Lead verification work packages: decompose deliverables, assign ownership, and track execution across multidisciplinary teams.

Detect, log, and drive closure of all design defects; perform root‑cause analysis and implement corrective/preventive actions (CAPA).

Build and maintain the integrated verification schedule; recover slippage without compromising quality or compliance.

Guarantee audit‑ready verification evidence—zero findings during internal and external inspections.

Chair design‑review checkpoints and risk‑assessment sessions; sign off only when residual risk is as low as reasonably practicable.

Continuously optimize test processes to cut cycle time≥15 % and raise defect‑escape detection rates.

Establish and scale a worldwide T&V knowledge‑sharing network; standardize best‑practice templates and lessons learned.

Mentor 5–10 verification engineers on test‑method design, equipment qualification, and regulatory interpretation; deliver formal training sessions.

Manage test‑equipment lifecycle: specify, validate, calibrate, and maintain all rigs and fixtures.

Communicate status, risks, and decisions to project managers, QA, RA, and development leads; elevate blockers within 24 h.

Who You Are: Key Qualifications

Master’s or Bachelor’s in Electrical Engineering, Mechatronics, Physics, or a related technical field.

3 + years hands‑on hardware design verification in FDA- or CE‑regulated products (medical devices strongly preferred).

5 + years R&D or research‑laboratory background.

5 + years total professional experience in a regulated industry (medical, aerospace, automotive, or similar).

Expert in hardware testing methodologies, statistical analysis (MSA, Gage R&R, DOE), and reliability engineering.

Proven author of Design Verification&Validation plans that satisfy FDA 21 CFR Part 820 and ISO 13485.

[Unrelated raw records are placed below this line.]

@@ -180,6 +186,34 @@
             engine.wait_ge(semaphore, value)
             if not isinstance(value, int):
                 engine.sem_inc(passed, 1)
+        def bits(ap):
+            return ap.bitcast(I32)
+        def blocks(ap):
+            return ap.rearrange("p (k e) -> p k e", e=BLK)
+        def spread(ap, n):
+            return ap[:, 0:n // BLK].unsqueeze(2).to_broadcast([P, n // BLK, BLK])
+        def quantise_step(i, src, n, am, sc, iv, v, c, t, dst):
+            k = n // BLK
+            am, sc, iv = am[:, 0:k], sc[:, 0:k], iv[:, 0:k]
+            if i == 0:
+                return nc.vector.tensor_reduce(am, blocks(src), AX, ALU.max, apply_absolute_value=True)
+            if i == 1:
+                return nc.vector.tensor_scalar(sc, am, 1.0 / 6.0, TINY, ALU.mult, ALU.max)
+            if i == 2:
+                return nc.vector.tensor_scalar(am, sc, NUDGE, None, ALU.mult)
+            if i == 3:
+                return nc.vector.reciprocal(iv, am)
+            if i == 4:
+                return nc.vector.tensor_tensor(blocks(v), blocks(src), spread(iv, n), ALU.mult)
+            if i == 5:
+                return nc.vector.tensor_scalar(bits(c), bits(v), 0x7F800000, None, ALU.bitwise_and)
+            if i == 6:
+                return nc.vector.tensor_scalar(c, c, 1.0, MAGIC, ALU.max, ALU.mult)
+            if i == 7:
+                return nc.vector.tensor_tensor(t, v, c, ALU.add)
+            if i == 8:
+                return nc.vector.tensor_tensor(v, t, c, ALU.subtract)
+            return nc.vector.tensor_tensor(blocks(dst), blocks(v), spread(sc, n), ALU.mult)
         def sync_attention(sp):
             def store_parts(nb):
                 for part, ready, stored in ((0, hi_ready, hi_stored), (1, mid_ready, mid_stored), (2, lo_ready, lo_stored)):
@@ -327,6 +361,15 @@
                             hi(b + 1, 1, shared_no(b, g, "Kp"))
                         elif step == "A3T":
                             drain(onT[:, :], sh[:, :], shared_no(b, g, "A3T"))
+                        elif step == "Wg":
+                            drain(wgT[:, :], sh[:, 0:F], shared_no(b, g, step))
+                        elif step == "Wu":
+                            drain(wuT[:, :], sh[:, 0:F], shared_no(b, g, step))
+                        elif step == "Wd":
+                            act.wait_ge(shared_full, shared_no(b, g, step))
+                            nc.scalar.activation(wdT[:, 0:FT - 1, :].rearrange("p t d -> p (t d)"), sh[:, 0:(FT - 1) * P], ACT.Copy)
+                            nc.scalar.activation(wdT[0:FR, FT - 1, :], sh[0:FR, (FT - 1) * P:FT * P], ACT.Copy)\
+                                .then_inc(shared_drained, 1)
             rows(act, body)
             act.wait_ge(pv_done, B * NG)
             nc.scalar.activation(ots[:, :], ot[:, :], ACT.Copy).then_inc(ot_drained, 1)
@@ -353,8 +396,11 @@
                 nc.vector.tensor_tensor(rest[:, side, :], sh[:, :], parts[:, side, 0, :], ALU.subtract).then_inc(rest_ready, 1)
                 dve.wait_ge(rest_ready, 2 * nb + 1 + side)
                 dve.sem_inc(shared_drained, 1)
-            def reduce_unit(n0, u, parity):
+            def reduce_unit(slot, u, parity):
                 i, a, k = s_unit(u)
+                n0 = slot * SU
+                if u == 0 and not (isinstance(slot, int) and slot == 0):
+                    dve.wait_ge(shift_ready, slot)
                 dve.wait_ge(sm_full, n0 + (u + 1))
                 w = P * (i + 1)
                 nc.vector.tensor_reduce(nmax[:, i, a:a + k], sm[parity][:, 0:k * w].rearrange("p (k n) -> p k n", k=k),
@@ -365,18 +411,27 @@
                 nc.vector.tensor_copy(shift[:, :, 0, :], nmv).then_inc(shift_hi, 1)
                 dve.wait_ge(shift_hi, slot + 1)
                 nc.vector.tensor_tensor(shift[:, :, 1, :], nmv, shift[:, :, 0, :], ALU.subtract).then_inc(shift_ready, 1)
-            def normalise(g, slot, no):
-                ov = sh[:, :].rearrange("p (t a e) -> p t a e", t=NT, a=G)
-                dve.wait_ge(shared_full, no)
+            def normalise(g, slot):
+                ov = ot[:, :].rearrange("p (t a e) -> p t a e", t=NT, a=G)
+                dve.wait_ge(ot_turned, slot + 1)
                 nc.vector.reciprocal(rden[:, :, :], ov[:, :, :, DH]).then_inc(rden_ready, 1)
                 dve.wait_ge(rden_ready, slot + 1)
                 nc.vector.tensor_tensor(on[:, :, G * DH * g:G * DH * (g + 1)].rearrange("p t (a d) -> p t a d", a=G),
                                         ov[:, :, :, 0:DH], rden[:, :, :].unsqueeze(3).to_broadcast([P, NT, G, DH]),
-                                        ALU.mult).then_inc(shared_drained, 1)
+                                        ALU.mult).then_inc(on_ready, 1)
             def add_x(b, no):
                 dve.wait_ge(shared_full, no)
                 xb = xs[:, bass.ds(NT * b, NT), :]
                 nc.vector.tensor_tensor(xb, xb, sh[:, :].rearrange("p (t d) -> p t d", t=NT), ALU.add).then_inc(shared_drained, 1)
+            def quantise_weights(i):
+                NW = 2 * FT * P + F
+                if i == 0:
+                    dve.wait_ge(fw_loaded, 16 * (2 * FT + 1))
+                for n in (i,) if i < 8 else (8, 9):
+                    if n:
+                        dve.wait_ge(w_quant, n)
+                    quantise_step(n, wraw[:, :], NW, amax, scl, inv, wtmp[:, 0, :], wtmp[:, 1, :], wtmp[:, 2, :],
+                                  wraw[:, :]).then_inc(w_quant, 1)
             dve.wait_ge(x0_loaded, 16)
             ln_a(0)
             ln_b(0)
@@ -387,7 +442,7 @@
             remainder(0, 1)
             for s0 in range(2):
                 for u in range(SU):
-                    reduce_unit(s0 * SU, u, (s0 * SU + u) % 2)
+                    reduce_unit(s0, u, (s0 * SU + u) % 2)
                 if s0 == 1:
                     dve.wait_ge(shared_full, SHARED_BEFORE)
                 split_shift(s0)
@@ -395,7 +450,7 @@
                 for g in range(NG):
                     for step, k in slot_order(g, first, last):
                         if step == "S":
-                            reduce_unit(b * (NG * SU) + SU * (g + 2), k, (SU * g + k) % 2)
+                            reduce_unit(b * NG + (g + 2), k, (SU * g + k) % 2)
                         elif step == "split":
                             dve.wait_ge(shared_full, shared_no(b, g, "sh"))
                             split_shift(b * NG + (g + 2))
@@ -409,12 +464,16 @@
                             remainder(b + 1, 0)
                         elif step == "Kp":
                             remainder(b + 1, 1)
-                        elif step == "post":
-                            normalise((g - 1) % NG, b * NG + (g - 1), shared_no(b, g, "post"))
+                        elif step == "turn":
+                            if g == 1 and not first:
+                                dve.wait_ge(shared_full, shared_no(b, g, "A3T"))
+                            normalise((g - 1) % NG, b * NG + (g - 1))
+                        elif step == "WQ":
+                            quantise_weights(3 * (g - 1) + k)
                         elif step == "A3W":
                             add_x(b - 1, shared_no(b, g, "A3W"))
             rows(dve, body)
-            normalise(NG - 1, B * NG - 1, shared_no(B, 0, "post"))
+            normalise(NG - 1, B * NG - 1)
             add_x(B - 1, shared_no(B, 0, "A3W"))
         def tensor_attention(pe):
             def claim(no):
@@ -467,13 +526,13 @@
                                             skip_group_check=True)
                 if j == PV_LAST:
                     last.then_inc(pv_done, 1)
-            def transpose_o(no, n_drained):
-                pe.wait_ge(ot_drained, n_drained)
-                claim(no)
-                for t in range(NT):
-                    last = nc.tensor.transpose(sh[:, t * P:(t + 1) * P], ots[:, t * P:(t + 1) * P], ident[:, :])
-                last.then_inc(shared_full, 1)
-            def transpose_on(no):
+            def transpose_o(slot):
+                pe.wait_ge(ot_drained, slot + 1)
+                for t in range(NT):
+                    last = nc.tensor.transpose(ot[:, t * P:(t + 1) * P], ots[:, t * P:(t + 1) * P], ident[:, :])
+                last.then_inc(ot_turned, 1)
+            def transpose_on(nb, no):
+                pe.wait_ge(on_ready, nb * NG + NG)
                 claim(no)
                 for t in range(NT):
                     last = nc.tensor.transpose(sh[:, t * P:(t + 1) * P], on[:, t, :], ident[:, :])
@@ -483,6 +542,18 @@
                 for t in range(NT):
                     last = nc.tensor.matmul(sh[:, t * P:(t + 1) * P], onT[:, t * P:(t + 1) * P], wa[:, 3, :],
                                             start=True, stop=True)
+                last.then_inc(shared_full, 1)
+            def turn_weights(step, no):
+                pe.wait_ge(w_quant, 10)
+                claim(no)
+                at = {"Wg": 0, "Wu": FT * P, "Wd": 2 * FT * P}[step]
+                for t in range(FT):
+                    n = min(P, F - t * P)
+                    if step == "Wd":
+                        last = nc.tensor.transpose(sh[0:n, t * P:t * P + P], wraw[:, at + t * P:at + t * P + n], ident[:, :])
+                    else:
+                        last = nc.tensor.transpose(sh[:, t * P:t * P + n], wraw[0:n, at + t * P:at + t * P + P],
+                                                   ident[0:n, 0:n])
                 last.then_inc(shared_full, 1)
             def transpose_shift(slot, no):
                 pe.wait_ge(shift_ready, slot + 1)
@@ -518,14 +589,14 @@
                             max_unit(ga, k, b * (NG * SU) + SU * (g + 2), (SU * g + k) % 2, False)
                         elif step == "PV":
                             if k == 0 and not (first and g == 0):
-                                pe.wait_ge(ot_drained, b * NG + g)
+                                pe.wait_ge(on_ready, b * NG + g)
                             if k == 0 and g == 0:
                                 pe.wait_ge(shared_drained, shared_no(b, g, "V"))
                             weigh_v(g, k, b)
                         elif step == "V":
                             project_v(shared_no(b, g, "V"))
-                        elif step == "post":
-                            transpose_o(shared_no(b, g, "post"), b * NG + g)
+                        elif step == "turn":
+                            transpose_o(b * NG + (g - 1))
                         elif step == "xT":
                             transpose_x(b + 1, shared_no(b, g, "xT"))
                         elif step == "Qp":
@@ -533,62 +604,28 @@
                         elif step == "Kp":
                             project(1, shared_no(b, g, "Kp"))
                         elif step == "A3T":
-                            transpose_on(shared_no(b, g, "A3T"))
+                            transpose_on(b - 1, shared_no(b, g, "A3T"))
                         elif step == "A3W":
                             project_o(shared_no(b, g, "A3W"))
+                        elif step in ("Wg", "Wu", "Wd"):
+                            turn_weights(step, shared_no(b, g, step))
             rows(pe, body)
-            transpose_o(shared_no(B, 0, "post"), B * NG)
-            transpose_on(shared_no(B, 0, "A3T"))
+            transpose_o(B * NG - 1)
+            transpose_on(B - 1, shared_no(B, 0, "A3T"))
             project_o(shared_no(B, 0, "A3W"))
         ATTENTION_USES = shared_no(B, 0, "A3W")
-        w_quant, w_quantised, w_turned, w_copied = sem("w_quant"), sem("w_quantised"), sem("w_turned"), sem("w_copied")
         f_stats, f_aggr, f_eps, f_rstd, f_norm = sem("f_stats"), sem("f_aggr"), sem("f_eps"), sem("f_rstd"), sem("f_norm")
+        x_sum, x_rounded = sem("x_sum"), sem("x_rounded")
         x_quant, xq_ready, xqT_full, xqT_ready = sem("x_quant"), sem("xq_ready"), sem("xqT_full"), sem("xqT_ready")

Deep knowledge of IEC 60601, IEC 62304, ISO 14971, ISO 17025, and harmonized standards.

Solid command of Design Controls: user needs→ design inputs → outputs → verification → validation → risk file traceability.

Proficient in test‑method development, validation, and sample‑size justification using statistical techniques.

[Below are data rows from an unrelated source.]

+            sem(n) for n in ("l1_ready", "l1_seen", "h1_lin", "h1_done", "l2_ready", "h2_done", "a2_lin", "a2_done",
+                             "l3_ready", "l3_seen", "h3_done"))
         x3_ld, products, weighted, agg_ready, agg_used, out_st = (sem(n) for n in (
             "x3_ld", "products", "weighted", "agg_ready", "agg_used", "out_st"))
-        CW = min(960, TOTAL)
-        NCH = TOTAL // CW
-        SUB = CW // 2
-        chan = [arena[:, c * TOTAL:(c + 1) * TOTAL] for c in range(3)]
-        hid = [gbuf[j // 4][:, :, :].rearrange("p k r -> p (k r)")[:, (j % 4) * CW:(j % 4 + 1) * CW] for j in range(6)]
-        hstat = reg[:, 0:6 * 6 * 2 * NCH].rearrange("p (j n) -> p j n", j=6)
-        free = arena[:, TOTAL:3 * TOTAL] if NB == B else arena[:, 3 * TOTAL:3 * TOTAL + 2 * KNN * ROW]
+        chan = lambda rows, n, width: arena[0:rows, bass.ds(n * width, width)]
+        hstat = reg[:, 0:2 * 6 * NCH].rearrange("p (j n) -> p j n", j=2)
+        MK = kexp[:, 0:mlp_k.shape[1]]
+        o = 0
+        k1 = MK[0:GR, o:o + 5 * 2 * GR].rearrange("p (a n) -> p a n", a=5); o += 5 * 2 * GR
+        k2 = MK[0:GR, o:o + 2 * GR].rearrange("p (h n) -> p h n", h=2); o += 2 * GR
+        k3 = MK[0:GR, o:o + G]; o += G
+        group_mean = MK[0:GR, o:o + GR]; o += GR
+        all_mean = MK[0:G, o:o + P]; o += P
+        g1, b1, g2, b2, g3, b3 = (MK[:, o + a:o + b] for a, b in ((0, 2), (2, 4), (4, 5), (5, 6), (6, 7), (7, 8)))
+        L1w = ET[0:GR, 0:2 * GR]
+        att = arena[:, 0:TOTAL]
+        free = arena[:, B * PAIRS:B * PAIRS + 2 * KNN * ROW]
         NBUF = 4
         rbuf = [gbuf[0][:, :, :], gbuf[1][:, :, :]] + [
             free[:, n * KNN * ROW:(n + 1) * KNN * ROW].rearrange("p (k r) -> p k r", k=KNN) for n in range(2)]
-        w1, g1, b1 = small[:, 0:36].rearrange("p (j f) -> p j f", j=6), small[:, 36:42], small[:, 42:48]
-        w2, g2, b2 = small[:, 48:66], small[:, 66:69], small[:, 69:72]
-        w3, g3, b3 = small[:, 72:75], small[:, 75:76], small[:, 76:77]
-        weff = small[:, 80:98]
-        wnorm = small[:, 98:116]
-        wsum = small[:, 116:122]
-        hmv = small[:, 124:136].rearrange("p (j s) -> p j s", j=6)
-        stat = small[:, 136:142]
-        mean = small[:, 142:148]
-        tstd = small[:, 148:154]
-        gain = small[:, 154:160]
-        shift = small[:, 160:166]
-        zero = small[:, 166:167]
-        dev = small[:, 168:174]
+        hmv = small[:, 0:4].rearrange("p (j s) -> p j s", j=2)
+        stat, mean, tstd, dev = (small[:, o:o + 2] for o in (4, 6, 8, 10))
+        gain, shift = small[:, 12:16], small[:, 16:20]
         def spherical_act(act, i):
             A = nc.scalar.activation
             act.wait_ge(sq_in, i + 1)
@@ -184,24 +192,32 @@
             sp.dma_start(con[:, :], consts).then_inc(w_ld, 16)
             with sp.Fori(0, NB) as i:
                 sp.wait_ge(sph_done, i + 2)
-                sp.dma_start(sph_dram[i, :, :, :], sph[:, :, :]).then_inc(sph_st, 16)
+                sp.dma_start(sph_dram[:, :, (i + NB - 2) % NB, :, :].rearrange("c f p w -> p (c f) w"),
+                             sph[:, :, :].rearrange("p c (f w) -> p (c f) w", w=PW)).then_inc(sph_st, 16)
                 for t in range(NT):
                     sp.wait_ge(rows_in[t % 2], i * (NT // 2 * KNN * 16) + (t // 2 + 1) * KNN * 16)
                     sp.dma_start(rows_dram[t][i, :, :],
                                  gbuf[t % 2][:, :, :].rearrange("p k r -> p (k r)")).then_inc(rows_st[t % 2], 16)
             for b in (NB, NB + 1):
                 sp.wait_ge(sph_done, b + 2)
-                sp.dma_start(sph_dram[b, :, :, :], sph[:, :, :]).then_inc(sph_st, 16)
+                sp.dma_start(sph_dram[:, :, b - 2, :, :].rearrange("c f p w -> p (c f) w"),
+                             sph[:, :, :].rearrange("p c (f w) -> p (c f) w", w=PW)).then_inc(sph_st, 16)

Demonstrated ability to lead technical teams of 5–10 engineers and manage multiple concurrent projects to aggressive timelines.

Advanced user of Windchill PLM (or equivalent) for requirements and traceability matrices.

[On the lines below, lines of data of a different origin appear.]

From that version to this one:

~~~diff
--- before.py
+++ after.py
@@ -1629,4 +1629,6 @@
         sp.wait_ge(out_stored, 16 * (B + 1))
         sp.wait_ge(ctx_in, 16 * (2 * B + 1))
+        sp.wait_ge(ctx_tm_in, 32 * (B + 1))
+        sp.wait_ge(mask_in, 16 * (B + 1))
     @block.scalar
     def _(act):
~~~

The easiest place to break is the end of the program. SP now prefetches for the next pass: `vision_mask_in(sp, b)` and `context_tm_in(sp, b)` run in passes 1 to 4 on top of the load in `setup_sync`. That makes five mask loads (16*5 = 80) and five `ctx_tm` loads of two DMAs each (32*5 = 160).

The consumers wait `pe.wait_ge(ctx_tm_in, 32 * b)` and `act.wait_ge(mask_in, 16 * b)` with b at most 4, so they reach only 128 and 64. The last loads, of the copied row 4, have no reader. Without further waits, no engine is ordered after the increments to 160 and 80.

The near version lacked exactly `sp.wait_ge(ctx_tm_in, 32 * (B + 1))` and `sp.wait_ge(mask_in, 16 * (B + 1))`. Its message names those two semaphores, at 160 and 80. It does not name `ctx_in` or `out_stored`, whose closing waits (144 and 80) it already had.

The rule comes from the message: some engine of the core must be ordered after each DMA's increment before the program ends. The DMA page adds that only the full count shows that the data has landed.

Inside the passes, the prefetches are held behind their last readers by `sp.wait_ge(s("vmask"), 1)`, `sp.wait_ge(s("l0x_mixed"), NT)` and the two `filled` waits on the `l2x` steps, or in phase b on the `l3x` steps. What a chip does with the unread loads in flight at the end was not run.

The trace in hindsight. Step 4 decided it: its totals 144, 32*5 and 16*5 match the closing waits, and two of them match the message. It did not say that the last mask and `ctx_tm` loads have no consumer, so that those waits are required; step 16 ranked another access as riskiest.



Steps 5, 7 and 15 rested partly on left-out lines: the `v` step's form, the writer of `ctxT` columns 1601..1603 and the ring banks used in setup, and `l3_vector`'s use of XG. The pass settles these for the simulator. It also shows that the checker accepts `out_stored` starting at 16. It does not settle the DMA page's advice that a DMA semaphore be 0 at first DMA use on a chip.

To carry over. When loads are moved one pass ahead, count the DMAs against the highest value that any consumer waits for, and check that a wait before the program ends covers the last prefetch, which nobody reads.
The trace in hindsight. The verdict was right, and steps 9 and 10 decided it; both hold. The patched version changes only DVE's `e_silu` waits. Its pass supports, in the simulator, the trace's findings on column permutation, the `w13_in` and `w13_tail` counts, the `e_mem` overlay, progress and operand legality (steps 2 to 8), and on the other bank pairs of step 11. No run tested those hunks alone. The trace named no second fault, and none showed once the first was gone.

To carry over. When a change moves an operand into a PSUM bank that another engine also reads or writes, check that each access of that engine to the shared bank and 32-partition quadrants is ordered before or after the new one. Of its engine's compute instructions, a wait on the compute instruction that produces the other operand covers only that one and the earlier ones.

Expert with Minitab (or similar) for statistical analysis, capability studies, and test‑method validation.

Excellent written and verbal communication—produce audit‑ready documentation and present to stakeholders at all levels.

Strong analytical mindset: dissect data sets, identify root causes, and convert insights into measurable process improvements.

High sense of ownership, self‑driven, fast learner, and comfortable working in a matrix organization.

Amaris Consulting is proud to be an equal opportunity workplace. We are committed to promoting diversity within the workforce and creating an inclusive working environment. For this reason, we welcome applications from all qualified candidates, regardless of gender, sexual orientation, race, ethnicity, beliefs, age, marital status, disability, or other characteristics.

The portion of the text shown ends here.